======== GIVEN RECORDS ========
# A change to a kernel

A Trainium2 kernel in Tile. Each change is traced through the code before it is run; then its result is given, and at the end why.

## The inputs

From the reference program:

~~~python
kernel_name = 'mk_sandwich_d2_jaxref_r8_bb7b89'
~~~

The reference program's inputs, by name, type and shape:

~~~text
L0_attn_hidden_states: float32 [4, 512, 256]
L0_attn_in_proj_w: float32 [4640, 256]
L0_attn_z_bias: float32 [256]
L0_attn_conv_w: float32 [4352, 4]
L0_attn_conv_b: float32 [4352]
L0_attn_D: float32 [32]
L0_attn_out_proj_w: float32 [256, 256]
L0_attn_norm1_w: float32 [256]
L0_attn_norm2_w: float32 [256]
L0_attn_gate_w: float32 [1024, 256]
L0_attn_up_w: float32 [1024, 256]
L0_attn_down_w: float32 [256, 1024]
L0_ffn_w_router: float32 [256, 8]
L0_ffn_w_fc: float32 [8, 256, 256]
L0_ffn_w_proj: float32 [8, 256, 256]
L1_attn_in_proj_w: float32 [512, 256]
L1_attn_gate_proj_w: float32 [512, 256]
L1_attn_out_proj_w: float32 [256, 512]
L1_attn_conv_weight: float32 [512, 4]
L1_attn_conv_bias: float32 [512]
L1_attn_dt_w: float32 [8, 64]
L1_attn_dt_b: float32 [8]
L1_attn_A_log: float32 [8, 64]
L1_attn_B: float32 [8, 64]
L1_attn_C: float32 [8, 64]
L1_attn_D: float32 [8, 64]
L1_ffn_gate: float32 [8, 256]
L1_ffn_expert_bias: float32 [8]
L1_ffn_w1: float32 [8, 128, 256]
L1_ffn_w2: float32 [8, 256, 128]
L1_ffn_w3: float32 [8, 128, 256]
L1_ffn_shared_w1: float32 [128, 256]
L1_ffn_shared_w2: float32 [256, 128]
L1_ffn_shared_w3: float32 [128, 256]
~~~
========
* PROMPT *
Please reproduce each record precisely as written.

* ANSWER TO THIS TASK *
# A change to a kernel

A Trainium2 kernel in Tile. Each change is traced through the code before it is run; then its result is given, and at the end why.

## The inputs

From the reference program:

~~~python
kernel_name = 'mk_sandwich_d2_jaxref_r8_bb7b89'
~~~

The reference program's inputs, by name, type and shape:

~~~text
L0_attn_hidden_states: float32 [4, 512, 256]
L0_attn_in_proj_w: float32 [4640, 256]
L0_attn_z_bias: float32 [256]
L0_attn_conv_w: float32 [4352, 4]
L0_attn_conv_b: float32 [4352]
L0_attn_D: float32 [32]
L0_attn_out_proj_w: float32 [256, 256]
L0_attn_norm1_w: float32 [256]
L0_attn_norm2_w: float32 [256]
L0_attn_gate_w: float32 [1024, 256]
L0_attn_up_w: float32 [1024, 256]
L0_attn_down_w: float32 [256, 1024]
L0_ffn_w_router: float32 [256, 8]
L0_ffn_w_fc: float32 [8, 256, 256]
L0_ffn_w_proj: float32 [8, 256, 256]
L1_attn_in_proj_w: float32 [512, 256]
L1_attn_gate_proj_w: float32 [512, 256]
L1_attn_out_proj_w: float32 [256, 512]
L1_attn_conv_weight: float32 [512, 4]
L1_attn_conv_bias: float32 [512]
L1_attn_dt_w: float32 [8, 64]
L1_attn_dt_b: float32 [8]
L1_attn_A_log: float32 [8, 64]
L1_attn_B: float32 [8, 64]
L1_attn_C: float32 [8, 64]
L1_attn_D: float32 [8, 64]
L1_ffn_gate: float32 [8, 256]
L1_ffn_expert_bias: float32 [8]
L1_ffn_w1: float32 [8, 128, 256]
L1_ffn_w2: float32 [8, 256, 128]
L1_ffn_w3: float32 [8, 128, 256]
L1_ffn_shared_w1: float32 [128, 256]
L1_ffn_shared_w2: float32 [256, 128]
L1_ffn_shared_w3: float32 [128, 256]
~~~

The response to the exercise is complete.